The "General" subsection of the "Precautions" section has been revised to include the following underlined text:

• Most adverse reactions are reversible if detected early. When such reactions do occur, the drug should be reduced in dosage or discontinued and appropriate corrective measures should be taken. If necessary, this could include the use of leucovorin calcium and/or acute, intermittent haemodialysis with a high-flux dialyser.

The same text has been added to the sections on "Overdosage" and to the "Guidelines for methotrexate therapy with leucovorin rescue".

The "Adverse Reactions in Psoriasis" section has been amended to include the following text:

• Rarely, painful plaque erosions may appear.

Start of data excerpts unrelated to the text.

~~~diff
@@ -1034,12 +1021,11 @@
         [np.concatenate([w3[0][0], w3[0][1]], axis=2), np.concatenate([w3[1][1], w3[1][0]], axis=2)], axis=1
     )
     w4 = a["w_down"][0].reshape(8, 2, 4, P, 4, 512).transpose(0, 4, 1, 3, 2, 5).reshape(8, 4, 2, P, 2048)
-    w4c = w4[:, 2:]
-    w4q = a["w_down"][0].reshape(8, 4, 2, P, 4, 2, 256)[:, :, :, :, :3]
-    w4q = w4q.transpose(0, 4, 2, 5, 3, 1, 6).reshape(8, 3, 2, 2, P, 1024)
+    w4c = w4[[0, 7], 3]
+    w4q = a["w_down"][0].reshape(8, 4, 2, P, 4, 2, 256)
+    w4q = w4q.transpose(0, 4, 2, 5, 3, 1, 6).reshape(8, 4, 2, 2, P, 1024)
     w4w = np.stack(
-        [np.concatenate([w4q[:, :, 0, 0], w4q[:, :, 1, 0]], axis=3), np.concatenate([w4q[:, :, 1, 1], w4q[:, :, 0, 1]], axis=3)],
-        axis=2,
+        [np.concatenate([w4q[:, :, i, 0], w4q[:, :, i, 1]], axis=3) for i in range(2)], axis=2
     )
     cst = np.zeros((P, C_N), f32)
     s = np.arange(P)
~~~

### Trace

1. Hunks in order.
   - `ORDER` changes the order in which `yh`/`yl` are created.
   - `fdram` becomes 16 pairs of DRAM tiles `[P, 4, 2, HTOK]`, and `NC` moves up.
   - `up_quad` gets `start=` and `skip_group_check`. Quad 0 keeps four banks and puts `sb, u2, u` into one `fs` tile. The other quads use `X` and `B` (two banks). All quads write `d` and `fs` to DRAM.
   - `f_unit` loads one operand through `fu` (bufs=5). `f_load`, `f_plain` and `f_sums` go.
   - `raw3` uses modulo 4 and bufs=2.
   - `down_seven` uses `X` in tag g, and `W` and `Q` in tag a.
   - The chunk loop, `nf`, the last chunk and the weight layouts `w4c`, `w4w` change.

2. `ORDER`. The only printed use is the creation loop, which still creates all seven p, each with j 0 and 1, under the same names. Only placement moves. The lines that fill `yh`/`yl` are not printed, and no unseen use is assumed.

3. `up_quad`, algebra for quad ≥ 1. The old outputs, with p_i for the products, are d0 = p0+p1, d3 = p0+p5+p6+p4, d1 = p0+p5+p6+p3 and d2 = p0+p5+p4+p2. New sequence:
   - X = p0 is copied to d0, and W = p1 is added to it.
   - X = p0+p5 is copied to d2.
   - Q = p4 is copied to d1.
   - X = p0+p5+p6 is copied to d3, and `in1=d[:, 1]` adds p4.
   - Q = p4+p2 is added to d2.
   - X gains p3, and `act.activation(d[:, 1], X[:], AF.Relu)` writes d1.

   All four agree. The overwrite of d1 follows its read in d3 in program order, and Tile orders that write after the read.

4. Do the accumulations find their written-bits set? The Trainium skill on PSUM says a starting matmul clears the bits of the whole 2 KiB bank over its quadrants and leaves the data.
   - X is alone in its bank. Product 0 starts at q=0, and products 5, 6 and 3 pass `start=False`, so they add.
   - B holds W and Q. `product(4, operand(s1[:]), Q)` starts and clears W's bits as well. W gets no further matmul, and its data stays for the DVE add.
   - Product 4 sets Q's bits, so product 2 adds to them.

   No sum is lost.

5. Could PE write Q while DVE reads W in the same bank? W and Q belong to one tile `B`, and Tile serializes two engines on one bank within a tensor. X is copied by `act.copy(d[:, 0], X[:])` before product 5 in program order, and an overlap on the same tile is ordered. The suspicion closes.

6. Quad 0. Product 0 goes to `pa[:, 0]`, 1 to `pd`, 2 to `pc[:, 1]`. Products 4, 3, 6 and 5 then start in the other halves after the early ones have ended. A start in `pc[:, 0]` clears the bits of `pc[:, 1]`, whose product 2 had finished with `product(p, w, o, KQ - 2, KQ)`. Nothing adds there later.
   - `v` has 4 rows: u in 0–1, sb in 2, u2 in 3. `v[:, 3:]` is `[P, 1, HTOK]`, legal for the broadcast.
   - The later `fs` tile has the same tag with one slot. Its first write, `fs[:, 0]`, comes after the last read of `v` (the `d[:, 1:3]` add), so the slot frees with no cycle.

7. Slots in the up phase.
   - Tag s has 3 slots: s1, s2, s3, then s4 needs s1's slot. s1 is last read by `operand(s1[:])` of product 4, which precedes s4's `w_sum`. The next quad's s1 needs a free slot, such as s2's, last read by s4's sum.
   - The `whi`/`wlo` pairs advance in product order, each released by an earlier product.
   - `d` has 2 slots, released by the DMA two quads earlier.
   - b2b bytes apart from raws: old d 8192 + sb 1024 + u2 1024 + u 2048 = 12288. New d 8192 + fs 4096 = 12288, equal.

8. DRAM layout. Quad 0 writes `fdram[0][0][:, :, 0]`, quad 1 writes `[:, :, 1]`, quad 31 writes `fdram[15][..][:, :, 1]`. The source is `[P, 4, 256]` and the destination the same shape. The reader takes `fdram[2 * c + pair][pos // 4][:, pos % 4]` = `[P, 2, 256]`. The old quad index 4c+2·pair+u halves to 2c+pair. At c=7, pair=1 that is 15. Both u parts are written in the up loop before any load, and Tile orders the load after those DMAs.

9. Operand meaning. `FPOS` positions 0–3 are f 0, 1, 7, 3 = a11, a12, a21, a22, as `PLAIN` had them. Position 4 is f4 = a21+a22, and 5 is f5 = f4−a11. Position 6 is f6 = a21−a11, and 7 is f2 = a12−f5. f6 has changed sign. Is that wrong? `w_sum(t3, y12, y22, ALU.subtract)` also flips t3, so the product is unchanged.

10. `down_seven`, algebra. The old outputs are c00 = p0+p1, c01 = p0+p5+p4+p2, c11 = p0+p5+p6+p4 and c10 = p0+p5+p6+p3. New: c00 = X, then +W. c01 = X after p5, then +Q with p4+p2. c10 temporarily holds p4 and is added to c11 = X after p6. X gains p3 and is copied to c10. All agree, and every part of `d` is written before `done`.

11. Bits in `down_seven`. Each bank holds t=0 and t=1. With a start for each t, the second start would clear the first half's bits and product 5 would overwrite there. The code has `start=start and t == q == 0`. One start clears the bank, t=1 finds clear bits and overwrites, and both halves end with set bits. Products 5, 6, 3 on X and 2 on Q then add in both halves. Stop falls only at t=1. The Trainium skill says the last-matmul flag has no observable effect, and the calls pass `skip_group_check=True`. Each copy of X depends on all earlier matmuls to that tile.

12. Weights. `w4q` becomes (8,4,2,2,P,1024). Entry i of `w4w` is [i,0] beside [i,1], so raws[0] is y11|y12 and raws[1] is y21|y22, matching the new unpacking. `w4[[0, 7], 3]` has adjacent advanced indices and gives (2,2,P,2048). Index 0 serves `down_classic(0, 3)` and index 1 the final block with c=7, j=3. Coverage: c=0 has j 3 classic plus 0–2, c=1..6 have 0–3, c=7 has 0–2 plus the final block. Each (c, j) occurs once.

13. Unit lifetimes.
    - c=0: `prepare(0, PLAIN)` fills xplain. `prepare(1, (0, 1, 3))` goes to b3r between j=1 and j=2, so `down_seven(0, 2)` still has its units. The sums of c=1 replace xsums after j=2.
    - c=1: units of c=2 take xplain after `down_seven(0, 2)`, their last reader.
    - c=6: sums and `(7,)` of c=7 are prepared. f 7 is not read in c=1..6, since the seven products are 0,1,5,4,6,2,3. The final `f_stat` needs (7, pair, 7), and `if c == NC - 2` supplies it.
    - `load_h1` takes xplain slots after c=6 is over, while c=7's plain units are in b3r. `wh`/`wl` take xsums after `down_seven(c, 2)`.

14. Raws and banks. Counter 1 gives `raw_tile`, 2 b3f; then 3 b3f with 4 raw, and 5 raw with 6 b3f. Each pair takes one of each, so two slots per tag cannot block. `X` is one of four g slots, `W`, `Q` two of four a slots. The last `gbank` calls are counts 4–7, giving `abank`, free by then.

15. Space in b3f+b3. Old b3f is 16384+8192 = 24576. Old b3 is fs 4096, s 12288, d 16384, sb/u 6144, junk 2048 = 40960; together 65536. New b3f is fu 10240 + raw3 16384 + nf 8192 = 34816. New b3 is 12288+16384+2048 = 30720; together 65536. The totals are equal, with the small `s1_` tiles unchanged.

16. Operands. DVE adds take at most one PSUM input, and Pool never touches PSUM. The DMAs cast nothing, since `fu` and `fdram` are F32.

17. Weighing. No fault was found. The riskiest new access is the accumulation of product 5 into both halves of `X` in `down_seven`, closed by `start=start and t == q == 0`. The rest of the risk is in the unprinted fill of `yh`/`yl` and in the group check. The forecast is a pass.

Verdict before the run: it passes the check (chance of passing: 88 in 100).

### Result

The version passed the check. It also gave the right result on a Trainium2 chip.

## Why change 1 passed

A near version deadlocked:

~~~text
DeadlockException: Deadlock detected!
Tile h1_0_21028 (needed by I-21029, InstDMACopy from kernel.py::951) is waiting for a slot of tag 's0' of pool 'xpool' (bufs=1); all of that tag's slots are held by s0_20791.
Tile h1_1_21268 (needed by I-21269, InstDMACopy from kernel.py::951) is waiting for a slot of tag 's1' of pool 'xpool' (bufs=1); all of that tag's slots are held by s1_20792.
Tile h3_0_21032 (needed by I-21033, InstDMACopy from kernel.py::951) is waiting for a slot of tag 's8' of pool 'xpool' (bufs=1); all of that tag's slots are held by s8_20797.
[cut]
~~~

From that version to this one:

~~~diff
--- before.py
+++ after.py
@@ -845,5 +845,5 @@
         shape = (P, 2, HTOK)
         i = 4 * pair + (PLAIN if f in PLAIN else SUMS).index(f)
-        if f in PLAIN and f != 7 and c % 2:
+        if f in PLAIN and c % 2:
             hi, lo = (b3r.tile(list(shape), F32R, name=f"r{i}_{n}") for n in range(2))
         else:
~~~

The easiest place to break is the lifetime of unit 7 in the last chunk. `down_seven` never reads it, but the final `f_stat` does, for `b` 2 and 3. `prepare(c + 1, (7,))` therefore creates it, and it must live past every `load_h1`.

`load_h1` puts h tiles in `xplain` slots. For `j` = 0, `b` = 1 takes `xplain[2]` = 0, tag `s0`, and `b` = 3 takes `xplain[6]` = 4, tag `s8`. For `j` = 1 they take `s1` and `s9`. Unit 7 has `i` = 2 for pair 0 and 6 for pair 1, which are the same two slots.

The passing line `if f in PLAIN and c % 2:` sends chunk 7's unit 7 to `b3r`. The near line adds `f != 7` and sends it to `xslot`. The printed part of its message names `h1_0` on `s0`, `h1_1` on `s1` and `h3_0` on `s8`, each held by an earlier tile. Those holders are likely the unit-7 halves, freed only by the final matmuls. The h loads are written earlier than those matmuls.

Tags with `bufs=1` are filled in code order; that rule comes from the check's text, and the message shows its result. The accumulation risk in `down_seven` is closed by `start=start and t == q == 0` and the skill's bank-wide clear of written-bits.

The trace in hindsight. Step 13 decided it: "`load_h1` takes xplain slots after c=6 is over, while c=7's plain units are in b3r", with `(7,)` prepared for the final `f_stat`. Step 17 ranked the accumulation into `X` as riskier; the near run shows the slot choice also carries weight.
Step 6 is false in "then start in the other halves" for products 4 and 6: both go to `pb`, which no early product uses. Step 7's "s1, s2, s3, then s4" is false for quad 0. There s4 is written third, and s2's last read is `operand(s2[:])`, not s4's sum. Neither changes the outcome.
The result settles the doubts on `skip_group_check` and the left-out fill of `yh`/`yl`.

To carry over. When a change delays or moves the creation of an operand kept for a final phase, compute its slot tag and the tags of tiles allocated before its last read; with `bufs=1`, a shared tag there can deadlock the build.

The "Drug Interactions" subsection has been modified to include the following paragraph:

• The potential for increased hepatotoxicity when methotrexate is administered with other hepatotoxic agents has not been evaluated. However, hepatotoxicity has been reported in such cases. Therefore, patients receiving concomitant therapy with methotrexate and other potential hepatotoxins (e.g. azathioprine, retinoids, sulfasalazine) should be closely monitored for possible increased risk of hepatotoxicity.

References:

1) "Dear Doctor" letter, Wyeth-Ayerst Laboratories, June 1999.
[http://www.fda.gov/medwatch/safety/1999/methot.htm]

2) Turner SL et al: Radical external beam radiotherapy for 333 squamous carcinomas of the oral cavity - Evaluation of late morbidity and a watch policy for the clinically negative neck. Radiotherapy & Oncology 41:21-29, 1996.

3) Pearce HP and Wilson BB: Erosion of psoriatic plaques: An early sign of methotrexate toxicity. American Academy of Dermatology 35:835-838, 1996.

4) Data on file (spontaneous adverse event reporting system), Wyeth-Ayerst Laboratories.

5) Wall, SM et al: Effective clearance of methotrexate using high-flux haemodialysis membranes. American Journal of Kidney Disease 28(6):846-854, 1996.